Ideally, a national cancer prevention workforce plan would include several elements. First, an inventory should be taken of existing training and educational resources in cancer prevention and control followed by a list of workforce gaps, either identified or shortly anticipated. The inventory and list would be organized by career stage and type of profession or discipline, and include topics and geographic areas for targeted resources. Next would be a plan for short-term management of the workforce, which would strengthen productive programs, reduce or eliminate unnecessary resources, and propose strategies to address shortages. A final section would describe long-term strategies for surveillance and evaluation of the workforce, anticipation of its needs, and prevention of shortages.
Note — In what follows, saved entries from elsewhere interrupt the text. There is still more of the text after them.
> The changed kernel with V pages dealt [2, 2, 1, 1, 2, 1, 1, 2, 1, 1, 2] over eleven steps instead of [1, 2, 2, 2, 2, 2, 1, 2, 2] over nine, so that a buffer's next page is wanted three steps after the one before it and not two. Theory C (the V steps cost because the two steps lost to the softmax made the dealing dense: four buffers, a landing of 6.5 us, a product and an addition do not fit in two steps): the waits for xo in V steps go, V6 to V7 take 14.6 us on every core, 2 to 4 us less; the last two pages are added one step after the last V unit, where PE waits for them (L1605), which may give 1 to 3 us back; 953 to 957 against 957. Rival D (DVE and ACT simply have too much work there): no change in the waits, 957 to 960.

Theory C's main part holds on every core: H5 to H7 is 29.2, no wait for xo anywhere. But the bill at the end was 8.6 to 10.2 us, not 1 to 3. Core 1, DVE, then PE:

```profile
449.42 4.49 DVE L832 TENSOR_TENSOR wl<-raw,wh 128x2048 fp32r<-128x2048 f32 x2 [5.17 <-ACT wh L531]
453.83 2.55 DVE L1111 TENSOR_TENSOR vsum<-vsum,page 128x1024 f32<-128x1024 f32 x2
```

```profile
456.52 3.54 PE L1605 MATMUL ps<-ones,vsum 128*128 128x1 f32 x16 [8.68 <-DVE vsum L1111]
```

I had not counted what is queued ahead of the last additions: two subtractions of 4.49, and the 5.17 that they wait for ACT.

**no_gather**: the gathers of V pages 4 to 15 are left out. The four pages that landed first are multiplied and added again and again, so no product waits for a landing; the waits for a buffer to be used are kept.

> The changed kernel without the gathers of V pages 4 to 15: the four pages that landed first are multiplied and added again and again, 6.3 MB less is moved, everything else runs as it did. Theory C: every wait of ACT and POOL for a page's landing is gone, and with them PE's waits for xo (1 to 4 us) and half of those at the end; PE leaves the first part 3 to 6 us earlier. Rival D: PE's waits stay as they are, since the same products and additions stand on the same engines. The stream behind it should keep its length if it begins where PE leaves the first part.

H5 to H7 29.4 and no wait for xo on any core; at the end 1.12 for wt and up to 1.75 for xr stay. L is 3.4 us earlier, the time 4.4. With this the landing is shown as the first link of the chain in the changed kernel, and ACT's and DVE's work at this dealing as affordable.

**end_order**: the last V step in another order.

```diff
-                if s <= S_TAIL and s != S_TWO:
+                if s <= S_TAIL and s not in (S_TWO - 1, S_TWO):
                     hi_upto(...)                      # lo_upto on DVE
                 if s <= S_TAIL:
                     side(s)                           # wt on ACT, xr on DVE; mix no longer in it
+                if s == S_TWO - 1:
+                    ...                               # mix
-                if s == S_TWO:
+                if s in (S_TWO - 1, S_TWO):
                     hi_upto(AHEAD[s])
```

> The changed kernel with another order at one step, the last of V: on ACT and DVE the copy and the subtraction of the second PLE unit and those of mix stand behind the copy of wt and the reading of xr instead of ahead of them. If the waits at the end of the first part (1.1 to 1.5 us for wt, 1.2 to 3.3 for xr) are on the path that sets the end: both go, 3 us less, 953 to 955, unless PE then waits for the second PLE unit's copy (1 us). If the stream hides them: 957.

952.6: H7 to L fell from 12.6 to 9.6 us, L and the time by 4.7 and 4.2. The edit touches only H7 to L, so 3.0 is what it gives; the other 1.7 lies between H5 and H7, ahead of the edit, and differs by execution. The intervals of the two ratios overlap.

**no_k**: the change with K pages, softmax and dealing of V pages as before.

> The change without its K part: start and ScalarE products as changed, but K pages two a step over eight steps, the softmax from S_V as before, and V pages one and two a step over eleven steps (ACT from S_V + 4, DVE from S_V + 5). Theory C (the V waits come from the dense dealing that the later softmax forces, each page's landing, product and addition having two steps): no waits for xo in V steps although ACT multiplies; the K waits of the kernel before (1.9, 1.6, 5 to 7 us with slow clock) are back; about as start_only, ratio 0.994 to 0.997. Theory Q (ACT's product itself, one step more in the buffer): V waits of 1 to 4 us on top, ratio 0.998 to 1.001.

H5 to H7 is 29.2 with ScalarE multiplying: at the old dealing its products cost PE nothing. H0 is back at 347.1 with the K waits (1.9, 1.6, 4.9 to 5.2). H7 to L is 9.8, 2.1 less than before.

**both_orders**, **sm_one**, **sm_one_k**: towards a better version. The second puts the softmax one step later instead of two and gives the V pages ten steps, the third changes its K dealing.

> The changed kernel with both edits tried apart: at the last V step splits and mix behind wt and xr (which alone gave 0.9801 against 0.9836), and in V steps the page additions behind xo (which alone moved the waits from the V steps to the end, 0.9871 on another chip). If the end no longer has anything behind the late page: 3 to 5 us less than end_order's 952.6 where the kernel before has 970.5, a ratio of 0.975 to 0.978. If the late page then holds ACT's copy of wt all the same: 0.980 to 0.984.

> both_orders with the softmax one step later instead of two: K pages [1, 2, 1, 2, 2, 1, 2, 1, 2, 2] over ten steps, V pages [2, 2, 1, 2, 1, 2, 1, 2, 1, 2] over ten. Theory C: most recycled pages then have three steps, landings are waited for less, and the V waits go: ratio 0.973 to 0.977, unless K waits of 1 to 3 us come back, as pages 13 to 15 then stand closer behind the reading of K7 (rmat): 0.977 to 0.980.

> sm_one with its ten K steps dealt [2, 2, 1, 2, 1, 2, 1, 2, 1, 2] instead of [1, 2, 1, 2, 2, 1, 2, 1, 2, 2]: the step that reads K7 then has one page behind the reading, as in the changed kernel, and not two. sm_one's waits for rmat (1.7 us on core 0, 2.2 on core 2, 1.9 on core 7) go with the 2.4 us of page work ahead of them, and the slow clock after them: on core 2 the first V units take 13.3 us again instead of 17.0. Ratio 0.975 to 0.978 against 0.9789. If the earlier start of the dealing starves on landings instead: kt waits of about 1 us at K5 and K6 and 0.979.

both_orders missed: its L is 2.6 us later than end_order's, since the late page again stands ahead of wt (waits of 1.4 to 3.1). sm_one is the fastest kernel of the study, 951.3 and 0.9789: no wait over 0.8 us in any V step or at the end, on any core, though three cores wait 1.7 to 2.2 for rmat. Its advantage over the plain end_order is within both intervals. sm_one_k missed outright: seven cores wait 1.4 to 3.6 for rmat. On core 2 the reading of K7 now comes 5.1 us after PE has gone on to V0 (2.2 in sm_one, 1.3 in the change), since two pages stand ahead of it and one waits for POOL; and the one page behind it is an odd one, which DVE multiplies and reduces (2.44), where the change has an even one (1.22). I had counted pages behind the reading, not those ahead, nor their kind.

For oversight and implementation of plans, roles for stakeholders would need to be specified—for individuals, professional societies, universities and professional schools, funding agencies, and systems at large that prepare and influence resources for developing the workforce. Preferably, efforts on behalf of the cancer prevention workforce would be performed in partnership with existing resources. For example, one of C-Change’s major initiatives is to engage the corporate sector in cancer prevention activities through employer-sponsored health plans [40]. The CEO-Roundtable on Cancer is another non-profit organization that uses an accreditation system to engage employers in sponsoring prevention activities [41]. In the end, whatever strategies are used should employ the best attributes of an open competition system, while also incorporating mechanisms to provide sufficient guidance to manage the workforce without being overly proscriptive or inflexible.

Risk of the Status Quo

The likelihood is good that the current system for sponsoring the training and education of the future workforce in cancer prevention will continue to serve, but perhaps only adequately so. NIH program officers and their advisors can use the tools they currently have available to shape training and education resources and minimize duplication of efforts; they can choose judiciously from among proposed programs winnowed through the peer-review process, and develop program announcements to direct interest to specific areas of need and interest. However, these are blunt tools for managing the workforce in cancer prevention effectively and the risk for failure is substantial when borne without the benefit of comprehensive surveillance data and guidance from regular feedback from those in the field. Existing gaps may continue to be unaddressed and new ones go unnoticed; when gaps are detected, the system may be sluggish in its response to meet workforce needs [16]. Mobilizing resources, recruiting individuals for training, and preparing them for careers in cancer prevention and control take time and effort, often years before professionals are ready to launch their careers. Thus, in the absence of a clearly articulated strategic plan that enjoys the endorsement of multiple stakeholders, our ability to train and prepare the workforce adequately to meet changing public health needs in cancer prevention and control remains in peril.

Summary

All indicators suggest that the need for efforts to prevent cancer will only increase. The numbers of individuals who can benefit from prevention services, including those already diagnosed with cancer or at risk for cancer, has grown over time. Regardless of the number or difficulty of the challenges, we should not allow ourselves to lapse into contentment with the current pace of preventing cancer. Given the amazing strides in the past 50 years against other major causes of death such as stroke, influenza, and cardiovascular disease, as well as those against HIV/AIDS in the past 30 years, progress against cancer and its prevention should be a major national and international goal. To achieve this goal, ensuring the health of the workforce in cancer prevention and control is imperative.